Four photographers from The Record managed to cover Memorial Day parades in only five Bergen County towns, according to today's Local section, but none visited Englewood, above and below. |
VICTOR E. SASSON
EDITOR
Shame on you, Rabbi Shmuley Boteach, for your publicity mongering and your support of Governor Christie, the worst leader in New Jersey history.
And shame on you, Editor Martin Gottlieb and Columnist Mike Kelly, for devoting more than 100 inches in The Record today to a rabbi who makes tens of thousands of Jews cringe at the thought that they have anything in common.
How can Kelly -- himself a walking question mark --dare ask on Page 1, "Who is he [Boteach], anyway?" (A-1).
Readers know Boteach purchased a mansion on Englewood's East Hill, even though it was next door to the home of the Libyan ambassador to the U.S.
Then, in 2009, the shamelessly self-promoting rabbi grabbed the front page of The Record several days in a row, protesting the planned visit of Libyan President Moammar Gadhafi.
Folloing those news stories was a glowing profile by Staff Writer Jim Beckerman, who described pop king Michael Jackson's visit to the Boteach mansion for Friday night dinners.
The reporter referred to the mansion as "an ordinary house in Englewood."
Must-read list
Head Assigment Editors Deirdre Sykes and Dan Sforza managed today to find room for Memorial Day photos from only a half-dozen North Jersey towns (L-1, L-2 and L-3).
Any other photos were held to make room for thousands of names in a huge Dean's List (L-5), which Sykes and Sforza rely on frequently when they can't find legitimate municipal news.
Monday's paper
The Record's front-page story on the crash death of Princeton University mathematician John Nash fails to report the Nobel laureate and his wife weren't wearing seat belts in the back seat of a taxi.
NJ.com reported the Nashes were ejected from the cab during the national "Click It or Ticket" campaign on seat-belt use, a stepped up enforcement program that runs through May 31.

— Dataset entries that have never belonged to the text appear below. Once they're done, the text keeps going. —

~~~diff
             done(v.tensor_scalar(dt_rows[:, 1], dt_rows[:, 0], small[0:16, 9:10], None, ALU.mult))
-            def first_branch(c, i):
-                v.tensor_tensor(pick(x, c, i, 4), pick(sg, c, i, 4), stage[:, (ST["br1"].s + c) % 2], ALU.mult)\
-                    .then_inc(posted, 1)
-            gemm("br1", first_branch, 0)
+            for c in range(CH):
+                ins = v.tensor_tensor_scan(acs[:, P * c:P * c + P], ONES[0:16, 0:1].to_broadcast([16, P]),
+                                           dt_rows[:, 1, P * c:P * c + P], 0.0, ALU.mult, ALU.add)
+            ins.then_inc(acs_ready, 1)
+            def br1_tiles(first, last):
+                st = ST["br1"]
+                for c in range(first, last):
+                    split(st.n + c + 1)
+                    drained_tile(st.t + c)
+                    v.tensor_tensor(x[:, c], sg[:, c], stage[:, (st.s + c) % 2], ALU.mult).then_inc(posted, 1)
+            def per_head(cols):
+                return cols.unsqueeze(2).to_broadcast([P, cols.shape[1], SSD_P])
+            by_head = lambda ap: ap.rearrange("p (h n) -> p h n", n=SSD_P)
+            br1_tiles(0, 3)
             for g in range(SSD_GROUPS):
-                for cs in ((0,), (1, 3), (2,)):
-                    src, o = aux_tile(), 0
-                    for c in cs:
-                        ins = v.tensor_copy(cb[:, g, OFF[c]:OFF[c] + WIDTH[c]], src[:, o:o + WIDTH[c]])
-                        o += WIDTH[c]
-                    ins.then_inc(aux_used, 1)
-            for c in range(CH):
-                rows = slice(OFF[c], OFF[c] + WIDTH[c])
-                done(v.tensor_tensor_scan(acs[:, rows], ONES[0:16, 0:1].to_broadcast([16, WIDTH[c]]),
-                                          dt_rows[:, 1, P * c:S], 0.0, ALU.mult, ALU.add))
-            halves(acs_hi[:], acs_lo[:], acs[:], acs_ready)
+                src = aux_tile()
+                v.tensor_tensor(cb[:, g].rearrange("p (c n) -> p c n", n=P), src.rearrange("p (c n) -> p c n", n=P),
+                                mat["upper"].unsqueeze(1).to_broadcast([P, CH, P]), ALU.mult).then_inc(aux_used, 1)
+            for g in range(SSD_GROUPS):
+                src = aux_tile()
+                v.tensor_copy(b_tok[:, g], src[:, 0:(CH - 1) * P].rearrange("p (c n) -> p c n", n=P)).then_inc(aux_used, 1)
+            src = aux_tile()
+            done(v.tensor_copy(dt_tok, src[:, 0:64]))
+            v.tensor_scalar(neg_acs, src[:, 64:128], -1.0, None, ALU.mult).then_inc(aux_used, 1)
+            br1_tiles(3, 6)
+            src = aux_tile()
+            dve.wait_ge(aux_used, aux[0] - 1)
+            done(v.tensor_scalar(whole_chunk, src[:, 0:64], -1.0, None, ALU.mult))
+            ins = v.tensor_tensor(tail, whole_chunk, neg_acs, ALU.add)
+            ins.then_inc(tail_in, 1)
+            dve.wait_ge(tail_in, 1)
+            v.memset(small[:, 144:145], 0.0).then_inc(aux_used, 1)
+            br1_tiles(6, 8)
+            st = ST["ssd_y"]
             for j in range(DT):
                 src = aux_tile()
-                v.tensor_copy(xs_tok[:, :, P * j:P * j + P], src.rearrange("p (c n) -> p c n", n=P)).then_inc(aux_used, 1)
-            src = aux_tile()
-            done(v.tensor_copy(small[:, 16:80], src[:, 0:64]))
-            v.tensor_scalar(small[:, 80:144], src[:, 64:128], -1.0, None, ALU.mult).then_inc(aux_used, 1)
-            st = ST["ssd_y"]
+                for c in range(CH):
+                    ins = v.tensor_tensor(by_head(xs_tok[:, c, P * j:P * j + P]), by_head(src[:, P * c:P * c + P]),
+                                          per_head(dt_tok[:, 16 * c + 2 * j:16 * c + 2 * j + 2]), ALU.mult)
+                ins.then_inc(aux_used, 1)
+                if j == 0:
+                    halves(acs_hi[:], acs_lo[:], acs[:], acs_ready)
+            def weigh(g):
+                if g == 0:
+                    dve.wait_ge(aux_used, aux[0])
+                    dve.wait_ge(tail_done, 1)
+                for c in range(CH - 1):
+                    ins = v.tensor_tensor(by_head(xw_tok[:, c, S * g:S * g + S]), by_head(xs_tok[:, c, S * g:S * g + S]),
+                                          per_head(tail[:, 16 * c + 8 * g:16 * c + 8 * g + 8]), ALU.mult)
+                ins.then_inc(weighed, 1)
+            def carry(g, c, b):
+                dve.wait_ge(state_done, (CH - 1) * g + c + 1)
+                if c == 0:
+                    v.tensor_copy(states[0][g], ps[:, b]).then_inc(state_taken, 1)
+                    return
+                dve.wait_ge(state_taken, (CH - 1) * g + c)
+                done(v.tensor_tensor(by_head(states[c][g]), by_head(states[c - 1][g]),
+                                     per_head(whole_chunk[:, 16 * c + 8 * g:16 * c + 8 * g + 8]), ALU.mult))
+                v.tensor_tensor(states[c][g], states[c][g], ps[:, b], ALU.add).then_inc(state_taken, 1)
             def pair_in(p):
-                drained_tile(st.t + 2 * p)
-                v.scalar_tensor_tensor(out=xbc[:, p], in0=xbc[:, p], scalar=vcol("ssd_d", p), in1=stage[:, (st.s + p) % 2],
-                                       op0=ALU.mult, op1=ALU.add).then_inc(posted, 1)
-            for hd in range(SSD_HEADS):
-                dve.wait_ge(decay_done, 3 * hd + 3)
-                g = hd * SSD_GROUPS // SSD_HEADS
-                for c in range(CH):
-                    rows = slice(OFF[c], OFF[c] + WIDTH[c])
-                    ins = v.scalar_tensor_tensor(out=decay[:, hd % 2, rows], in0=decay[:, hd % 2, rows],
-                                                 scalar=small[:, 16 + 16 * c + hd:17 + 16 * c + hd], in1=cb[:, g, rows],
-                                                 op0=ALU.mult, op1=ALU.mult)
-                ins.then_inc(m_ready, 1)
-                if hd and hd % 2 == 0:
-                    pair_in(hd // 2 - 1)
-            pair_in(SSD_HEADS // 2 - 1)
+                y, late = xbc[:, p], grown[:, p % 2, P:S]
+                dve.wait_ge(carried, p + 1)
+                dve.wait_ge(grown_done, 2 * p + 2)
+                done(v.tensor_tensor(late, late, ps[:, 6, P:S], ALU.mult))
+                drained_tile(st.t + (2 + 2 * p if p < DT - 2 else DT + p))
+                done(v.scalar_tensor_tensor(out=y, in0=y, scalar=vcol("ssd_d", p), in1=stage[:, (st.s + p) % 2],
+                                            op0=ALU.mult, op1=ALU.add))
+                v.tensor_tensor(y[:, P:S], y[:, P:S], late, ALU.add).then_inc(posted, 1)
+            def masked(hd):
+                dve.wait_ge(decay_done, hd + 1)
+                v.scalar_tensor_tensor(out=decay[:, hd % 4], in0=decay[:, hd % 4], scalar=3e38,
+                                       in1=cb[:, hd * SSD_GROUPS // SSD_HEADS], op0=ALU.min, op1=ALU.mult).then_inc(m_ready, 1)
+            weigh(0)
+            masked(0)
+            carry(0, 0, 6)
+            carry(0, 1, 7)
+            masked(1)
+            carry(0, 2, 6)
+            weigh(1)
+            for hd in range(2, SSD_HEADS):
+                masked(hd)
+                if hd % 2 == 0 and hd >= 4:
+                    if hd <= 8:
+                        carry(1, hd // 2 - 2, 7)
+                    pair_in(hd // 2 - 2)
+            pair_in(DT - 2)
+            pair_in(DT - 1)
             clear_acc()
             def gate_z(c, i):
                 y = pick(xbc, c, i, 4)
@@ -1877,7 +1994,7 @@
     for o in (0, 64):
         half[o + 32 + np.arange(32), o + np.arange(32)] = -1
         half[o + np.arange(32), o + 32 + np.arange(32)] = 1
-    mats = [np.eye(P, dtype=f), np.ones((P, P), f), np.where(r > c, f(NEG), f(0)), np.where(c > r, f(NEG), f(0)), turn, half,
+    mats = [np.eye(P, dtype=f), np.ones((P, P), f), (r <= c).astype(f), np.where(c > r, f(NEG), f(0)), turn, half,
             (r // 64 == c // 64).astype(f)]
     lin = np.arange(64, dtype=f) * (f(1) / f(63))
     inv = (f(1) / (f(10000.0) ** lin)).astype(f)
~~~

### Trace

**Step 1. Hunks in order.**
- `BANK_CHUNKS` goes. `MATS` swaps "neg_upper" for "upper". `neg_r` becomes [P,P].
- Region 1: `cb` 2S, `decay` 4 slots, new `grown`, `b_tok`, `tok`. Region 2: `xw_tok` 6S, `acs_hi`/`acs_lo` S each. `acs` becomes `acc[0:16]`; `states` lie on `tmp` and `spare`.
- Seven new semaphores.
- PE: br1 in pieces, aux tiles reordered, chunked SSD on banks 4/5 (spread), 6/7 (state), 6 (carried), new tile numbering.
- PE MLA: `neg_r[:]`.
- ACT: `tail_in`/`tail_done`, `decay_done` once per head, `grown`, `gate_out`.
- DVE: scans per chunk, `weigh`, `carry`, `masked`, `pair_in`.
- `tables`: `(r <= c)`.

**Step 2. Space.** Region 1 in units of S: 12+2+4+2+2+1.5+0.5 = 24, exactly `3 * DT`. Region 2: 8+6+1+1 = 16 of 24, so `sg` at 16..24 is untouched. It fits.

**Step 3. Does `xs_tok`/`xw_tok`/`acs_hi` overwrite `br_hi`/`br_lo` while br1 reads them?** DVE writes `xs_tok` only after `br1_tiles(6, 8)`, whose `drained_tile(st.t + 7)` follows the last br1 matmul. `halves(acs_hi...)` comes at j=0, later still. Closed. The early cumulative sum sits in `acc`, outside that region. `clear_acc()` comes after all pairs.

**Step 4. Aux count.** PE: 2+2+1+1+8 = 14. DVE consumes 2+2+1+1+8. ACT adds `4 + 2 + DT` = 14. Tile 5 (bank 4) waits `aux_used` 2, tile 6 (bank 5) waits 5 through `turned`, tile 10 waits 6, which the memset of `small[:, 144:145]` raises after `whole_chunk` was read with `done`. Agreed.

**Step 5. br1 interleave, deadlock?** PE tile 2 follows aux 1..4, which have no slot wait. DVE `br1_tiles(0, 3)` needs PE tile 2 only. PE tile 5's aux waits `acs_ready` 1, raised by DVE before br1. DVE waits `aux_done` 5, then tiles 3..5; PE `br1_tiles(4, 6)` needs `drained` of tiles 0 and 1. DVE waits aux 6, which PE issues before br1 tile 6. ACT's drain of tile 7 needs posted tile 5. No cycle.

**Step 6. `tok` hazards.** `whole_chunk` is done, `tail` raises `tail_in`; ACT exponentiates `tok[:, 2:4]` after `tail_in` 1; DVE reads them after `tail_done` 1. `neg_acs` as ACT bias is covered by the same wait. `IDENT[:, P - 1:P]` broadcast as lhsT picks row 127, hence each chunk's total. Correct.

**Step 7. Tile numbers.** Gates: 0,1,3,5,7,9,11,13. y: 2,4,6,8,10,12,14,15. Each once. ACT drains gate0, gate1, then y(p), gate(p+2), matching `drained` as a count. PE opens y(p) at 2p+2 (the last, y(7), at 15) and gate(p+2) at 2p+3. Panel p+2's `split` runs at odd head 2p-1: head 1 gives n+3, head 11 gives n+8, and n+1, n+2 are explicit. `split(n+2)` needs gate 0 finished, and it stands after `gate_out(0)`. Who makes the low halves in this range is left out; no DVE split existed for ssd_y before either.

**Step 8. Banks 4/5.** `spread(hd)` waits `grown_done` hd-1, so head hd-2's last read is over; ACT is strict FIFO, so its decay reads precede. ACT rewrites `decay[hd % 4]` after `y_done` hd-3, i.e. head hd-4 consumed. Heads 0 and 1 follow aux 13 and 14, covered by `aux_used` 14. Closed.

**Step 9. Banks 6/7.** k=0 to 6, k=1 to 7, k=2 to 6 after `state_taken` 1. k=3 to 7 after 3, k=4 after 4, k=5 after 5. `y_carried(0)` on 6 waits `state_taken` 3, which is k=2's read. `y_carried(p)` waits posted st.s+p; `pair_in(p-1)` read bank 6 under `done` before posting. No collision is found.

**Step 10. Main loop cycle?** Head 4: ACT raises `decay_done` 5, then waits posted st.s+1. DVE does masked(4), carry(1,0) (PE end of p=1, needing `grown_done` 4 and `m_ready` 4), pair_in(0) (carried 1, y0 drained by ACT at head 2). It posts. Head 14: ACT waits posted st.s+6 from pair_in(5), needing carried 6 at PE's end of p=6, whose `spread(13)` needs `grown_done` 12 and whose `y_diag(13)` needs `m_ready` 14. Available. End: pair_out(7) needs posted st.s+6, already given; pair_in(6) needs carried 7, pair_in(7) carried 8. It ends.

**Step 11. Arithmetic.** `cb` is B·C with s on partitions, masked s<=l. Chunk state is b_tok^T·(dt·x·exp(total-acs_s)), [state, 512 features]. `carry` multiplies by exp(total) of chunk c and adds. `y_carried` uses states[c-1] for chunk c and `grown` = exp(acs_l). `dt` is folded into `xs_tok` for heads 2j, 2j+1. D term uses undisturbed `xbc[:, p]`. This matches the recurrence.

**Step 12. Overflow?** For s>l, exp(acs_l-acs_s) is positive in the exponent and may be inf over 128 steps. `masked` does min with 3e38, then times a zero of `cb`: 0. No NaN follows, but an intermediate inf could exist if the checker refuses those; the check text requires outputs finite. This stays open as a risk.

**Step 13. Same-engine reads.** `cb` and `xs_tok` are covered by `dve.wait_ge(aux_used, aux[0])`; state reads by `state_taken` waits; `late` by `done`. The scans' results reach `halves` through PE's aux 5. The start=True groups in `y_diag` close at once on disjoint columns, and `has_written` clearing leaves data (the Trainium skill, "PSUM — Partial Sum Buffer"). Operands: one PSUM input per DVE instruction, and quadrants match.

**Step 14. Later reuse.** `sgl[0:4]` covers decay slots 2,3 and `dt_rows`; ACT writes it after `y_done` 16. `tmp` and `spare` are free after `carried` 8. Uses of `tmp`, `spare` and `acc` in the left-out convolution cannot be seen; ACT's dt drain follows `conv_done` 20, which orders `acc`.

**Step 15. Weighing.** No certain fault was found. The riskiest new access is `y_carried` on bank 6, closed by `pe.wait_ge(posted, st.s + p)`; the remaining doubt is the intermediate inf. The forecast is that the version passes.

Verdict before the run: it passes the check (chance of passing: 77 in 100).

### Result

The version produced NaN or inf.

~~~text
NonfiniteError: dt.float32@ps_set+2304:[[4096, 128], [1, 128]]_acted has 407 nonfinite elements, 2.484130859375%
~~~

In mid-May, Road Warrior John Cichowski warned more than 4,400 tickets were issued in Bergen County alone during last year's two-week crackdown.
Yet, The Record consistently fails to report whether people killed in car crashes were belted in.
Christie and crime
In another front-page story on Monday, Gottlieb and the other editors managed to hold Christie blameless for police layoffs that resulted in a spike in violent crime in Camden, Newark, Paterson and other cities.
The story by Staff Writers Abbott Koloff and Melissa Hayes goes on and on, but never reports the GOP bully cut state aid to poor cities in 2011.
Camden lost 163 officers and Paterson -- which has twice as many residents -- let go 125.
The Record's revisionist theory is that the layoffs were caused by the "recession, coupled with a freeze in state aid and a 2 percent state-imposed cap on local property tax levies" (Saturday's A-11).
Different story
In 2011, The Record and other media attributed the layoffs to Christie's state aid cuts.
On July 1, 2011, NJ.com reported the governor cut aid for the state's most troubled cities to $10 million from $149 million.
On Monday, The Record described that drastic aid cut as "a freeze in state aid."
Now, the Woodland Park daily -- which struggles to report what happened yesterday completely and without errors -- can't be relied on to accurately report what Christie did in his second year in office.